Feature 4: Prescription Refill Requests
Another high-frequency phone call that portals should eliminate. Let patients request refills by selecting from their active medication list and submitting a one-click refill request. The practice reviews and approves the request, and the patient receives confirmation with pharmacy details.
Feature 5: Pre-Visit Intake Forms
Digital intake forms that patients complete on their phone or computer before arriving save 10 to 15 minutes per visit and reduce data entry errors. New patient intake, medical history updates, insurance verification, and consent forms can all be handled digitally.
Design these forms for mobile completion. Use auto-fill where possible, limit free-text fields, and save progress so patients can complete forms in multiple sessions.
Feature 6: Visit Summaries and Care Plans
After each visit, provide a clear summary: what was discussed, what was prescribed, what tests were ordered, and what the patient should do next. Include links to educational resources about their condition.
This reinforces care plan adherence and gives patients a reference they can share with family members involved in their care.
Feature 7: Cost Transparency
Patients increasingly want to know what they will owe before a visit. A portal feature that provides cost estimates based on their insurance plan — even ballpark ranges — reduces billing surprises and builds trust.
This is admittedly complex to implement accurately, but even a "typical out-of-pocket cost for this visit type" range is better than no information. Practices that offer cost transparency report higher patient satisfaction and lower billing dispute rates.
Portal Design Principles
Mobile App Experience
Offer a native mobile app or at minimum a mobile-optimized web portal. Patients will not open a laptop to check a lab result. The portal experience should feel as natural as any consumer app.
Single Sign-On Simplicity
Forgotten passwords are the top barrier to portal adoption. Offer biometric login (fingerprint, face recognition) on mobile and magic link login via email.
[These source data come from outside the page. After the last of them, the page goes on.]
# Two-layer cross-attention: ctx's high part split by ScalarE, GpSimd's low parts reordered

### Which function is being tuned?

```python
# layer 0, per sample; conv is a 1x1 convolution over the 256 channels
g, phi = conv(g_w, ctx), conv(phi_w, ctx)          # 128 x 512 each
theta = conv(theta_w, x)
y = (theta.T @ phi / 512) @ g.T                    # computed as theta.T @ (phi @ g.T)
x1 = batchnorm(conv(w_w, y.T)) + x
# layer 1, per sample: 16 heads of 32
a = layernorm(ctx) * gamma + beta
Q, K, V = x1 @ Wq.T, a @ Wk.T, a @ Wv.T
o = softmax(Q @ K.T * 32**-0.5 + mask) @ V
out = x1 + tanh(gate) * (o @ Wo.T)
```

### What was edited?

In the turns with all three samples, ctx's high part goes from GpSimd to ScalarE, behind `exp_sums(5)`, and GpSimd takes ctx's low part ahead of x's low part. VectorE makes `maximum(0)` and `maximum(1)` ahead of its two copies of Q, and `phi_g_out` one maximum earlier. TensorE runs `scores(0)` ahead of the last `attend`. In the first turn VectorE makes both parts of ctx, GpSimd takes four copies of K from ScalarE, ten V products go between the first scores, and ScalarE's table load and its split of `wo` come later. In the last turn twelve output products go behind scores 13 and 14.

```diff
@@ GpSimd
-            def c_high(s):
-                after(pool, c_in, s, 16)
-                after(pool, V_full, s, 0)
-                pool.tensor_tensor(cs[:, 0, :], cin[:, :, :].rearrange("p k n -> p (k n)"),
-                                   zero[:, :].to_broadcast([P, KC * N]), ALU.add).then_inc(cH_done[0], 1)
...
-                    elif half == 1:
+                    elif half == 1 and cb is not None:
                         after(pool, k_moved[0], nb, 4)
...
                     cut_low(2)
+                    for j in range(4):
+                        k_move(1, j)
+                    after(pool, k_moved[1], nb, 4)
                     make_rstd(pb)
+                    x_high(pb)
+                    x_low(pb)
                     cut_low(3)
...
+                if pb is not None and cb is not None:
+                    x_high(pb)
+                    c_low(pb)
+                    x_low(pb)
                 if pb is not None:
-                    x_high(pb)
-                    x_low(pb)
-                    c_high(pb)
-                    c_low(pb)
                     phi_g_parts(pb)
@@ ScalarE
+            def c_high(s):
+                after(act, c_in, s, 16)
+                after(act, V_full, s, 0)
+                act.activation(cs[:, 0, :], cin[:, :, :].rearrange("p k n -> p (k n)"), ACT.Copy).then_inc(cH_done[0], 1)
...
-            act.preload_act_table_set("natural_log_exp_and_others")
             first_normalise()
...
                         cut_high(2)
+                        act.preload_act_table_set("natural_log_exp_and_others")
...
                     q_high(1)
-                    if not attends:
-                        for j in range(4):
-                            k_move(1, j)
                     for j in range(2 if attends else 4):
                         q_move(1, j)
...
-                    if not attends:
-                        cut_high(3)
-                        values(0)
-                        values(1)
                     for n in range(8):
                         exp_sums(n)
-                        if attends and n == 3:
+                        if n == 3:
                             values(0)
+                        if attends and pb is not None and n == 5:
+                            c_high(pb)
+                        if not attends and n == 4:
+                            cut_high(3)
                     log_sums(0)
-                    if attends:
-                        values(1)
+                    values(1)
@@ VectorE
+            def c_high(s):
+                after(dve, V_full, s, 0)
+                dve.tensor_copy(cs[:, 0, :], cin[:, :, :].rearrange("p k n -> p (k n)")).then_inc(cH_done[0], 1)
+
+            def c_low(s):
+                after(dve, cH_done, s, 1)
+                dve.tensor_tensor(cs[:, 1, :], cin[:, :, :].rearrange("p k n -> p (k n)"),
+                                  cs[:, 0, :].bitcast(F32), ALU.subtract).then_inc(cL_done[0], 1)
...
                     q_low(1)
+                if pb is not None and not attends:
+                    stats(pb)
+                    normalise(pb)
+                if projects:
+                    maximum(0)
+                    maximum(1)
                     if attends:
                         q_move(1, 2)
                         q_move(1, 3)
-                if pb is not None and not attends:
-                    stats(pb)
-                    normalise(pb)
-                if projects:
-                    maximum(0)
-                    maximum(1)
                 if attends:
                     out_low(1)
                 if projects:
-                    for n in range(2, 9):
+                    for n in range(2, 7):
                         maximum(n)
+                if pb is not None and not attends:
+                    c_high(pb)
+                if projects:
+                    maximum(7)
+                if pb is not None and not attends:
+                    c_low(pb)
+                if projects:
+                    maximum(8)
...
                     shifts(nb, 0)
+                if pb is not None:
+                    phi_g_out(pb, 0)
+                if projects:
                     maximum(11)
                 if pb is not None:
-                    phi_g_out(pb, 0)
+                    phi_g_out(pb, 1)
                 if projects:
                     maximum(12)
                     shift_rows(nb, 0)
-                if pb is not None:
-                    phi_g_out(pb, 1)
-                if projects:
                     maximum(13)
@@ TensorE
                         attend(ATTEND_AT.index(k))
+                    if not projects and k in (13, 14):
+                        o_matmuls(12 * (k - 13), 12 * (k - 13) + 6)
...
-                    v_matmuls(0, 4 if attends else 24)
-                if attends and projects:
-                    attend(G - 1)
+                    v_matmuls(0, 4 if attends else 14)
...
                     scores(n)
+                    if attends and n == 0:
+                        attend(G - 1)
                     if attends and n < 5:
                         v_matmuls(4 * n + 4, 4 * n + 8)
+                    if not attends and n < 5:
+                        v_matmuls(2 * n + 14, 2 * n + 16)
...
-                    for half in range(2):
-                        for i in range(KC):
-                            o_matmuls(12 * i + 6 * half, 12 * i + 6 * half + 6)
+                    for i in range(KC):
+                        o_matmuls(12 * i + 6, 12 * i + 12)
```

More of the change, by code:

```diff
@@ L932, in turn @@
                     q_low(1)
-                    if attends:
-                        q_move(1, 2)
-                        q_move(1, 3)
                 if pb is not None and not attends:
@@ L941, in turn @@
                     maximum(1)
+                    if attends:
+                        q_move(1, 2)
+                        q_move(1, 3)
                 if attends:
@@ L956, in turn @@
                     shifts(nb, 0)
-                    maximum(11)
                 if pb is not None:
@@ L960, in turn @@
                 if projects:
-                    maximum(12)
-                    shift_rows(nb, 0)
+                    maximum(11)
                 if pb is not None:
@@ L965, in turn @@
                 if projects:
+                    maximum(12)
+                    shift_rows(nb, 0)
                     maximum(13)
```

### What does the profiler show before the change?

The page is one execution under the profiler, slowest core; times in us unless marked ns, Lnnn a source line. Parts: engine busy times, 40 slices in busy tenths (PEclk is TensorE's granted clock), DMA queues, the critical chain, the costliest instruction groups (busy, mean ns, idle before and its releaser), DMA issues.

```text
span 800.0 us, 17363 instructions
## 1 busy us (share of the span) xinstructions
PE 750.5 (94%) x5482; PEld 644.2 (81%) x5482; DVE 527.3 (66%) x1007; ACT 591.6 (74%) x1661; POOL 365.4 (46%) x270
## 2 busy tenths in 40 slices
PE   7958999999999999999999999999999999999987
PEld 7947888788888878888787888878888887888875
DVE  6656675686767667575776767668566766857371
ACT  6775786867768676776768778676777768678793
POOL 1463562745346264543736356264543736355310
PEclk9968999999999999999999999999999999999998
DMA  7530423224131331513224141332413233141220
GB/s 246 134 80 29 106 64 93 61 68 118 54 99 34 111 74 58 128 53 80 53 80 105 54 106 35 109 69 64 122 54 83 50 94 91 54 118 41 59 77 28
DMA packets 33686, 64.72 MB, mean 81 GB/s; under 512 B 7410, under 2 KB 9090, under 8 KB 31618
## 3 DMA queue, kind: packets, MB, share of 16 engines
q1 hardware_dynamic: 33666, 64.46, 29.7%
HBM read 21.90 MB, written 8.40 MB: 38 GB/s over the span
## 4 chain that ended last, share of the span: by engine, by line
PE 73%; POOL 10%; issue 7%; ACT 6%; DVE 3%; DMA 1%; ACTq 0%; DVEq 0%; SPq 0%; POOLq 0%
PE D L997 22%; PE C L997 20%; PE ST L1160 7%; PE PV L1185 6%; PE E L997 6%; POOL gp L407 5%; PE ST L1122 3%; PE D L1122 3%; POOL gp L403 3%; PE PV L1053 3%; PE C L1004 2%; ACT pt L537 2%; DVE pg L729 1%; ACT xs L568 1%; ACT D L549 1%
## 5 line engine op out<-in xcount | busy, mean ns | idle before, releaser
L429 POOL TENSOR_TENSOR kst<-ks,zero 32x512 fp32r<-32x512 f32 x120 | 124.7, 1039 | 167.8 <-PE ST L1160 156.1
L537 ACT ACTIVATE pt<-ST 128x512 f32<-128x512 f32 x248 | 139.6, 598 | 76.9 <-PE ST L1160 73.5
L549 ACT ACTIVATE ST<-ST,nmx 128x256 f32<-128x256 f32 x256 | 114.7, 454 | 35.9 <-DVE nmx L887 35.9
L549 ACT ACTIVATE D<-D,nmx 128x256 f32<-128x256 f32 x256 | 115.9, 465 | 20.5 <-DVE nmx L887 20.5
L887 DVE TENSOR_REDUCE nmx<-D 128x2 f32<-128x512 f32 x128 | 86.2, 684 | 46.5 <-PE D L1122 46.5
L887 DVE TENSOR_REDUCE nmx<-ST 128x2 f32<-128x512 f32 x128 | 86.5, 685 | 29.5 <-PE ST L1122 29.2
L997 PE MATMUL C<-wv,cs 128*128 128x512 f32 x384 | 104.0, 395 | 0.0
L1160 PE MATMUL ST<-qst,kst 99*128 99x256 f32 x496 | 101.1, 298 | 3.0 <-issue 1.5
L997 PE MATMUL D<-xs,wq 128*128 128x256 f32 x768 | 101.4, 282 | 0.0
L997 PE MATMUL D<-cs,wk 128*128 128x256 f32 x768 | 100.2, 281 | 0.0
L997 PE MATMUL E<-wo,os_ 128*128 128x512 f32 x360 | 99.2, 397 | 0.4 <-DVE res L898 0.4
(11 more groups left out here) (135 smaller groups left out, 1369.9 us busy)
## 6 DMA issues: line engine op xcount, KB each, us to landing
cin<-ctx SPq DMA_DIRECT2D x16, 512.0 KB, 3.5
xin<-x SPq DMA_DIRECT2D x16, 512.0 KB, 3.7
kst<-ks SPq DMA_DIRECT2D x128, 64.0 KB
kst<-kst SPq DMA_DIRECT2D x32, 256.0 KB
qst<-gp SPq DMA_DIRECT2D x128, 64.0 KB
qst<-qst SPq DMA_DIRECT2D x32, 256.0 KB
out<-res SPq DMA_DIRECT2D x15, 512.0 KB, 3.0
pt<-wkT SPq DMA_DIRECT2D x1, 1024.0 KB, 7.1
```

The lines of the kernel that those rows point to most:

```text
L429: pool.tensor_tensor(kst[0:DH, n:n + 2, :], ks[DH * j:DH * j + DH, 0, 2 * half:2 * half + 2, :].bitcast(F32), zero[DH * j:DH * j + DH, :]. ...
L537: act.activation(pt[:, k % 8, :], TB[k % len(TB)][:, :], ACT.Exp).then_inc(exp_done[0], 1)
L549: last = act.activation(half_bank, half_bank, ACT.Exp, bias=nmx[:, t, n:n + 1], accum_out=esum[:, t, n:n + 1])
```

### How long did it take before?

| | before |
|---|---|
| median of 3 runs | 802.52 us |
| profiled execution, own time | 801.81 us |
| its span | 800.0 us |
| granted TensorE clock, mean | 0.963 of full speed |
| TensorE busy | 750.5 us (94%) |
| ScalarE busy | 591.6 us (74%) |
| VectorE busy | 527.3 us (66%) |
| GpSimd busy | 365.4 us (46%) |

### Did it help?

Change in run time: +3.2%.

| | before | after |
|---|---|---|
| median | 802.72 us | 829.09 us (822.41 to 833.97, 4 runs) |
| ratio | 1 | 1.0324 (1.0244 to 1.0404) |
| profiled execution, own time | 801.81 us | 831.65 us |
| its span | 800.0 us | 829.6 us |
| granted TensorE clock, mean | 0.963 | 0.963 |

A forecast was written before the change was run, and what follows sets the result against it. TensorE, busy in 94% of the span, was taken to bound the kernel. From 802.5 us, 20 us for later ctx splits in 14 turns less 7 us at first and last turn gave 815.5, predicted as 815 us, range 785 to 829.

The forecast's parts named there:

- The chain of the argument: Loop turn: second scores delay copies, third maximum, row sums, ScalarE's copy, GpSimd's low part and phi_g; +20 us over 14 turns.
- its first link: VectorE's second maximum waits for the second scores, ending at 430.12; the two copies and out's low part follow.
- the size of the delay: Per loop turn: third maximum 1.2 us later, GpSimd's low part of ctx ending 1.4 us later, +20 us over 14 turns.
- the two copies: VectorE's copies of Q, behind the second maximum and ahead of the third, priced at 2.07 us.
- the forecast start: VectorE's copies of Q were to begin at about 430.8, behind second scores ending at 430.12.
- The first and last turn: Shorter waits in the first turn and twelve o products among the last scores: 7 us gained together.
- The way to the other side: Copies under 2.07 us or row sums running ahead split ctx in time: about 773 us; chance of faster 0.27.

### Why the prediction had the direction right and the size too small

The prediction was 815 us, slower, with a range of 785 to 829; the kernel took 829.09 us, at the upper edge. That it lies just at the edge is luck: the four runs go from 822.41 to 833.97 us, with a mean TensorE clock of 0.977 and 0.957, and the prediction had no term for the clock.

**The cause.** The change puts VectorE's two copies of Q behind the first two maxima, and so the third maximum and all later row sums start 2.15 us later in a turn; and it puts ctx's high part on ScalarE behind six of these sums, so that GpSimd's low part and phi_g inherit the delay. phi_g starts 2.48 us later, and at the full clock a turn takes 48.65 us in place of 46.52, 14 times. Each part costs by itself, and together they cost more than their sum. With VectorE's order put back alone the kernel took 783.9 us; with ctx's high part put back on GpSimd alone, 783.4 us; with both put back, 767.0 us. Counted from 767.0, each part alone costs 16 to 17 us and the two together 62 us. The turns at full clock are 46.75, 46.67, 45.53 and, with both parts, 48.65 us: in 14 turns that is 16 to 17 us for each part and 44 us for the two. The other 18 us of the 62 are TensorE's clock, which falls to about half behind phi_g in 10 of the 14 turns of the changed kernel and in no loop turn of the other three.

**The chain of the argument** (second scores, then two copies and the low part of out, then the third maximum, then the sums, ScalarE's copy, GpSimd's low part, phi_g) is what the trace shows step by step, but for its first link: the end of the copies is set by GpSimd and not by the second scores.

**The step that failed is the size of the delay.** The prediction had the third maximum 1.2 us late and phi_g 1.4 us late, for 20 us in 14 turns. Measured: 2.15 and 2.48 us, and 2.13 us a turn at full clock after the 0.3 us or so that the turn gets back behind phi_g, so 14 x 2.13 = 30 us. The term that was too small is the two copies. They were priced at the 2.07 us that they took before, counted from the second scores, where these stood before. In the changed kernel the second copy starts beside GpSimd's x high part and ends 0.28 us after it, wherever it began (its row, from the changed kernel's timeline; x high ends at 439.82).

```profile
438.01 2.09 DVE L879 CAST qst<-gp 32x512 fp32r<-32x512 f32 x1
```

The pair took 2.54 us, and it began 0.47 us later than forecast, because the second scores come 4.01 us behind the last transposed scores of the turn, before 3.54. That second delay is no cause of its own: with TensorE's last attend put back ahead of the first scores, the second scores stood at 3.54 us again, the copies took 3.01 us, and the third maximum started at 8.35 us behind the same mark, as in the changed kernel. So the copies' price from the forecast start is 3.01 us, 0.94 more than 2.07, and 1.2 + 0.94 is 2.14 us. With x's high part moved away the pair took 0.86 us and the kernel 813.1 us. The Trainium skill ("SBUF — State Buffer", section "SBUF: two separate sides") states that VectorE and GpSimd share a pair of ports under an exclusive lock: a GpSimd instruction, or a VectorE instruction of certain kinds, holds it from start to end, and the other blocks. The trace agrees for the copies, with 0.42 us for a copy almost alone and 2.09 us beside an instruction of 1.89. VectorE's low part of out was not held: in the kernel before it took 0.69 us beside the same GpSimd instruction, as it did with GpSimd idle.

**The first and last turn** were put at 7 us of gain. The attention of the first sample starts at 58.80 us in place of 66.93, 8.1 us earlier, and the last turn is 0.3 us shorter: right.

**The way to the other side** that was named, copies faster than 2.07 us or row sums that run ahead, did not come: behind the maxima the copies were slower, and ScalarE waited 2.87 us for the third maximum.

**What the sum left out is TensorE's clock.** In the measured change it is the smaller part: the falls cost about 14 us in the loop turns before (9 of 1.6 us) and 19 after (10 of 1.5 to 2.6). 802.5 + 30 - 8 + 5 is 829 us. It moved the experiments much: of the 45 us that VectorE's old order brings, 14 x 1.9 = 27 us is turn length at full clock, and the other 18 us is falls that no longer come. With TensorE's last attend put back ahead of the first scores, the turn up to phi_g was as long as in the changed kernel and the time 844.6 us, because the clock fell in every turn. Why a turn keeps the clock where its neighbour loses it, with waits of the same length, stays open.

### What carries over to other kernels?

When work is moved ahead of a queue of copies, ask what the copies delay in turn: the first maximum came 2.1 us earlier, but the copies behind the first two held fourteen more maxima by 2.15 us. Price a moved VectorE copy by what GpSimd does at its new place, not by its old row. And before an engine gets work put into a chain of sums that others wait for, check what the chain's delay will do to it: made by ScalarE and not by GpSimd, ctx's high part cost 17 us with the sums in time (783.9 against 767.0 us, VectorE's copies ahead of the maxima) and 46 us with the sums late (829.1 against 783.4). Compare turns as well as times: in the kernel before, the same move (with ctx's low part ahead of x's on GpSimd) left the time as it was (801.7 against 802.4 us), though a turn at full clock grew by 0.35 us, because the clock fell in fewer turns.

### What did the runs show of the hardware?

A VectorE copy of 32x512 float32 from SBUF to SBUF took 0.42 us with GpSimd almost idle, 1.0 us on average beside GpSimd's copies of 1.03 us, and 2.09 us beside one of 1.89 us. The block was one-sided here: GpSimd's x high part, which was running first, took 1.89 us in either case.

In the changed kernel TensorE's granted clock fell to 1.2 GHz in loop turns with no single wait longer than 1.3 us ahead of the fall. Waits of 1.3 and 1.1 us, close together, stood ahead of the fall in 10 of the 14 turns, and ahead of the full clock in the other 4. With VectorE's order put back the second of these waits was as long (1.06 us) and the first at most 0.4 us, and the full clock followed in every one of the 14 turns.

Eliminating password friction dramatically increases return usage.
Notifications That Drive Engagement
Push notifications for new results, appointment reminders, and provider messages bring patients back to the portal. Without notifications, the portal is out of sight and out of mind.
Build the portal around what patients do most often: schedule, message, and check results. Every other feature is secondary to these core interactions.